Nevertheless, despite these advancements, numerous significant challenges persist. The paucity of clinical studies hampers the comprehensive validation of the therapeutic efficacy of these plants in humans. Furthermore, variability in phytochemical composition, influenced by environmental conditions and extraction techniques, complicates standardization and reproducibility. Resolving these issues will be essential for the development of safe, efficacious, and standardized products derived from Dracocephalum species.

From a future perspective, research should concentrate on elucidating the molecular mechanisms underlying the biological activities of individual compounds, investigating synergistic interactions within complex plant extracts, and expanding studies to underexplored species. Additionally, sustainable cultivation practices and biotechnological production systems are imperative to guarantee the consistent availability of high-quality plant material.

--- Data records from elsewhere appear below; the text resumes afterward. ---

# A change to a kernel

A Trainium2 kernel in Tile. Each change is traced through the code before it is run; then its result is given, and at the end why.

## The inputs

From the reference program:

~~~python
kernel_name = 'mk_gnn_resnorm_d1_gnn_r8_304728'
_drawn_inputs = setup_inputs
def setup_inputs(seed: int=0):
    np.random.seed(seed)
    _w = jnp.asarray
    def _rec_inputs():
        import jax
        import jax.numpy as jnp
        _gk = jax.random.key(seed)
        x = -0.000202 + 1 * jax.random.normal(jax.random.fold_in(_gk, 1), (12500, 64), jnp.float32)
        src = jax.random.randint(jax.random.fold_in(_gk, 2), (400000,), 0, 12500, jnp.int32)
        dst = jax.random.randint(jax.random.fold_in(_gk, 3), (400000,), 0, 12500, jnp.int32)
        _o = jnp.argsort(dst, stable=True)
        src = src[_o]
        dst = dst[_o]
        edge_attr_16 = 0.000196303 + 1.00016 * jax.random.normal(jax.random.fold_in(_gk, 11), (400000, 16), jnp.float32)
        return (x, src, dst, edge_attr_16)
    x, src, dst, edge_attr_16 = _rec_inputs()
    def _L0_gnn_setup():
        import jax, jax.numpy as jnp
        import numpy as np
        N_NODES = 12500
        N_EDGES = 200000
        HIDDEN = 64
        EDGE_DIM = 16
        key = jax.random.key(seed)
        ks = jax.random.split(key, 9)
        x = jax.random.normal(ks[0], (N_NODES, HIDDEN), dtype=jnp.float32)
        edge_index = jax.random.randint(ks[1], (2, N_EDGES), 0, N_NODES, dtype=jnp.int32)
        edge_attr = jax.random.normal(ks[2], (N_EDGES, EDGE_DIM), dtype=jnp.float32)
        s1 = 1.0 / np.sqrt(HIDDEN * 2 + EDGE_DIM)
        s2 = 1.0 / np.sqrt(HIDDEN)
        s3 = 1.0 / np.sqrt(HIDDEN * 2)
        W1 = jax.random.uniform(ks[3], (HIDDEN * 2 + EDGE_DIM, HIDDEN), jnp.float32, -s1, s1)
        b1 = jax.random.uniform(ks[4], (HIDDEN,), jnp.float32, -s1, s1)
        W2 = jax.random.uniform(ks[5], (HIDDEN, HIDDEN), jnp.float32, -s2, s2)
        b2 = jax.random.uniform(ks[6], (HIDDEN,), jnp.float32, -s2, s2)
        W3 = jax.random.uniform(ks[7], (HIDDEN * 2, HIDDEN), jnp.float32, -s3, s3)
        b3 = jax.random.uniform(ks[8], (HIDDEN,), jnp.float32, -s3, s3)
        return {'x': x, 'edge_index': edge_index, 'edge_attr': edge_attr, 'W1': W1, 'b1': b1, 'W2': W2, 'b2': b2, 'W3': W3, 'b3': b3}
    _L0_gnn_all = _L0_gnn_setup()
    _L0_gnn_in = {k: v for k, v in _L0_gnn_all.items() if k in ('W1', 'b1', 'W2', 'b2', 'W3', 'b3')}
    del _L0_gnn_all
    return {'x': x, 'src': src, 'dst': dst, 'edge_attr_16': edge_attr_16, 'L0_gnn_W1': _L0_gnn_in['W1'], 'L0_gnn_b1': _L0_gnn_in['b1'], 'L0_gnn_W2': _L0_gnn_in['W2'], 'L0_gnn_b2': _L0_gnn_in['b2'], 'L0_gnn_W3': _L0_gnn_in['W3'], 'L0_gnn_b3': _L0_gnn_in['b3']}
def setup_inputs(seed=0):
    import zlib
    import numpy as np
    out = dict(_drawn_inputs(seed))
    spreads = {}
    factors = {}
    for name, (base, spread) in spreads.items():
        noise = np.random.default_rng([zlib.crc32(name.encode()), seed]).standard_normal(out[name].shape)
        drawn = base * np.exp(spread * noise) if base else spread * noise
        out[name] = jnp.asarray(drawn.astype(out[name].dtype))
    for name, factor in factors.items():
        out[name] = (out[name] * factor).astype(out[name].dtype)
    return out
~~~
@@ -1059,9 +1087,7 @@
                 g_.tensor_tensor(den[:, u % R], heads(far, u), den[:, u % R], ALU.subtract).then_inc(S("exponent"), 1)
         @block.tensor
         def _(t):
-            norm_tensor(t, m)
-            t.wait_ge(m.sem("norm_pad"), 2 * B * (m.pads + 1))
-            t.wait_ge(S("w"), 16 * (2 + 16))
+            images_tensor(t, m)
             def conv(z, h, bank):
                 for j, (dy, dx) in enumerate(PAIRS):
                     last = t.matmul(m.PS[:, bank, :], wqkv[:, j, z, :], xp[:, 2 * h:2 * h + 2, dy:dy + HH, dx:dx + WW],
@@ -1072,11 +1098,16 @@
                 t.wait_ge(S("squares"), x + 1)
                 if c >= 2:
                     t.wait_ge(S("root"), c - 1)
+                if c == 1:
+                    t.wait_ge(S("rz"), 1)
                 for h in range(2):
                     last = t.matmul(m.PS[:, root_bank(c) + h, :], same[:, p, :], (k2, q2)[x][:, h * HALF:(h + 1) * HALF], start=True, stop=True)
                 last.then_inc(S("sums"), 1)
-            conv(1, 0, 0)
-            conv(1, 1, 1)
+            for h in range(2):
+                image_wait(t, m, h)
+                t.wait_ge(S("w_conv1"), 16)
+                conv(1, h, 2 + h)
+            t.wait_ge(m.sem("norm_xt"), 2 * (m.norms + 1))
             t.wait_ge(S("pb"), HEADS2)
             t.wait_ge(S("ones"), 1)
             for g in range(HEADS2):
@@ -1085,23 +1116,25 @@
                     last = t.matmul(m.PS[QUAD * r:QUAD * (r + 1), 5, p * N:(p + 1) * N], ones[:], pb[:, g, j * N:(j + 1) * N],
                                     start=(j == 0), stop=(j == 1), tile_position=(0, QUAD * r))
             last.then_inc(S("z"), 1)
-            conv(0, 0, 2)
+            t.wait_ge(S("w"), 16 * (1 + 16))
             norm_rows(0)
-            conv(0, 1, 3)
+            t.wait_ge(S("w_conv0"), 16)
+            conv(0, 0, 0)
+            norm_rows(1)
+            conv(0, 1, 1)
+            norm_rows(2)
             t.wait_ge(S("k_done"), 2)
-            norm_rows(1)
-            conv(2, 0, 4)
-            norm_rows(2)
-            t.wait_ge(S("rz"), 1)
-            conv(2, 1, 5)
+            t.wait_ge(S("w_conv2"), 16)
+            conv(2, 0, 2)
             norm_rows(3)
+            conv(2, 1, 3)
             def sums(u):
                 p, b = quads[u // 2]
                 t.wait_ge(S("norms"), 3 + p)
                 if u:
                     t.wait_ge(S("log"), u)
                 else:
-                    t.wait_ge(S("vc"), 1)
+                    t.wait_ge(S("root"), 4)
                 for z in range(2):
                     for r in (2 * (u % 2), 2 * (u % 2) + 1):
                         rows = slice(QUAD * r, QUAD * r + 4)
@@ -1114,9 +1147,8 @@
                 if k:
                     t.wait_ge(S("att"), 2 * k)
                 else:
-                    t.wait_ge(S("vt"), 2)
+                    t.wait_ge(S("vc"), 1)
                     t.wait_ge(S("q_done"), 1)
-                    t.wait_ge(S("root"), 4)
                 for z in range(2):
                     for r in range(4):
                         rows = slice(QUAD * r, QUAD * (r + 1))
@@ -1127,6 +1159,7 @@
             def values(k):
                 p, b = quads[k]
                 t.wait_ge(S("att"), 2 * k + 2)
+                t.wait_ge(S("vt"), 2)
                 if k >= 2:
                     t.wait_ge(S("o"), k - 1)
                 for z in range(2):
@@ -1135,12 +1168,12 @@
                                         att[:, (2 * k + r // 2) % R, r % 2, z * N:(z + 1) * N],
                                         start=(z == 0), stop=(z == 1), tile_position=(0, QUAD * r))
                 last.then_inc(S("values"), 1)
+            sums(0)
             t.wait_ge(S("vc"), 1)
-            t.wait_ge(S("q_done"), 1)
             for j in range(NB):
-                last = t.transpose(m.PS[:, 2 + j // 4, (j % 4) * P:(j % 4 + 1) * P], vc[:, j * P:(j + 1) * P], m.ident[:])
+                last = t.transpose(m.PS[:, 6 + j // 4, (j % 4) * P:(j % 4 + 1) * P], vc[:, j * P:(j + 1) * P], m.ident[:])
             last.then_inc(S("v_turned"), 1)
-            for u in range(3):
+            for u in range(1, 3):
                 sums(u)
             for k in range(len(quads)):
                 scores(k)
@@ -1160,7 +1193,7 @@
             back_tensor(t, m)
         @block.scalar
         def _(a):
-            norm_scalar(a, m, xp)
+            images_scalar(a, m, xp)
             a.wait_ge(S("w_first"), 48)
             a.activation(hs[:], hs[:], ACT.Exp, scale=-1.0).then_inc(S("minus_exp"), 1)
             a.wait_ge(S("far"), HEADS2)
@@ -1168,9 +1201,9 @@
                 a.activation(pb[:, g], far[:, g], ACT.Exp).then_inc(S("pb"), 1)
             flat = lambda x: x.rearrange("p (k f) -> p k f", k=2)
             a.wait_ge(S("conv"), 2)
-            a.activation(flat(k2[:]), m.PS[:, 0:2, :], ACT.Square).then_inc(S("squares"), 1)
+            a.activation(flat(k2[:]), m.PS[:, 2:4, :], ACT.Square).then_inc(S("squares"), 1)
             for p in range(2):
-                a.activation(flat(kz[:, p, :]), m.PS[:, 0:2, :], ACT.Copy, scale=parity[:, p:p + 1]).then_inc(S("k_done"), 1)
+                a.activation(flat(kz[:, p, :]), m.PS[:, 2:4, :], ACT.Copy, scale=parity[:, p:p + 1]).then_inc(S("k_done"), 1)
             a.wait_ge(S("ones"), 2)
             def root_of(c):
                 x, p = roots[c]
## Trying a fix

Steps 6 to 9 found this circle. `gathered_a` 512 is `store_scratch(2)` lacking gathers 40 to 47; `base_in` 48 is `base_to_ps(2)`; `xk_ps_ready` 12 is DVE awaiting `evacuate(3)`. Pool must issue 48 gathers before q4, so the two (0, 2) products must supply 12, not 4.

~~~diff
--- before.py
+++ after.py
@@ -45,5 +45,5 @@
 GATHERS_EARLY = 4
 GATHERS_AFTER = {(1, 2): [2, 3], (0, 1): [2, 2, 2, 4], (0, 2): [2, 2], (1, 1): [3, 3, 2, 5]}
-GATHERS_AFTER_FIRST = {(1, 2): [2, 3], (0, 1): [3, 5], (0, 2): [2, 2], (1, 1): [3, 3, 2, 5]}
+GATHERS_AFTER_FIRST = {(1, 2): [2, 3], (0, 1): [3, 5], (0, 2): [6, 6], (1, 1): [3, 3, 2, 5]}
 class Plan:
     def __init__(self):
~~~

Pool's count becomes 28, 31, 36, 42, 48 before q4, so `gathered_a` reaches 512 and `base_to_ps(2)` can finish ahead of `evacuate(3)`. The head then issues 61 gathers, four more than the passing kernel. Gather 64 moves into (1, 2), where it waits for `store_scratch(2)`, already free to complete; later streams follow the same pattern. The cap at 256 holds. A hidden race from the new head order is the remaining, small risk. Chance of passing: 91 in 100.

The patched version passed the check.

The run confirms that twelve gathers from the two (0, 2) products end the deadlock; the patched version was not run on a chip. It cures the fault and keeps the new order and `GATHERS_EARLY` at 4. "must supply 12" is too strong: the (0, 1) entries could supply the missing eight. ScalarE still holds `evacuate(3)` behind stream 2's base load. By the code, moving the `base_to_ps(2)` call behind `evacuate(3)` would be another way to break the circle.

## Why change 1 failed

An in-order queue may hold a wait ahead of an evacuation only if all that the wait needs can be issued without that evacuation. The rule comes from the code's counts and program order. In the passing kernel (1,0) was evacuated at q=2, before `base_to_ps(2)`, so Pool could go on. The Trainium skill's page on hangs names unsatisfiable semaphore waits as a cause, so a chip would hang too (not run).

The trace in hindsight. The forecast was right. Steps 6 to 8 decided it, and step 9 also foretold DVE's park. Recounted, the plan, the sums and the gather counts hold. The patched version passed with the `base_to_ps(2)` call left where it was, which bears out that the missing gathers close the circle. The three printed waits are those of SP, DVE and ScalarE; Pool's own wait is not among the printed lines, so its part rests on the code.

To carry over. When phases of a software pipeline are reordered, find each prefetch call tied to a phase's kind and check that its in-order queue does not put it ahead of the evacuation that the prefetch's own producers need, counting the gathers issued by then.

In conclusion, the genus Dracocephalum represents a substantial and promising source of natural antioxidants, possessing considerable potential for future pharmaceutical, nutraceutical, and industrial applications. Ongoing interdisciplinary research encompassing phytochemistry, pharmacology, biotechnology, and clinical science will be essential to unlocking the full therapeutic and commercial potential of these plants, thereby supporting their sustainable and effective utilization.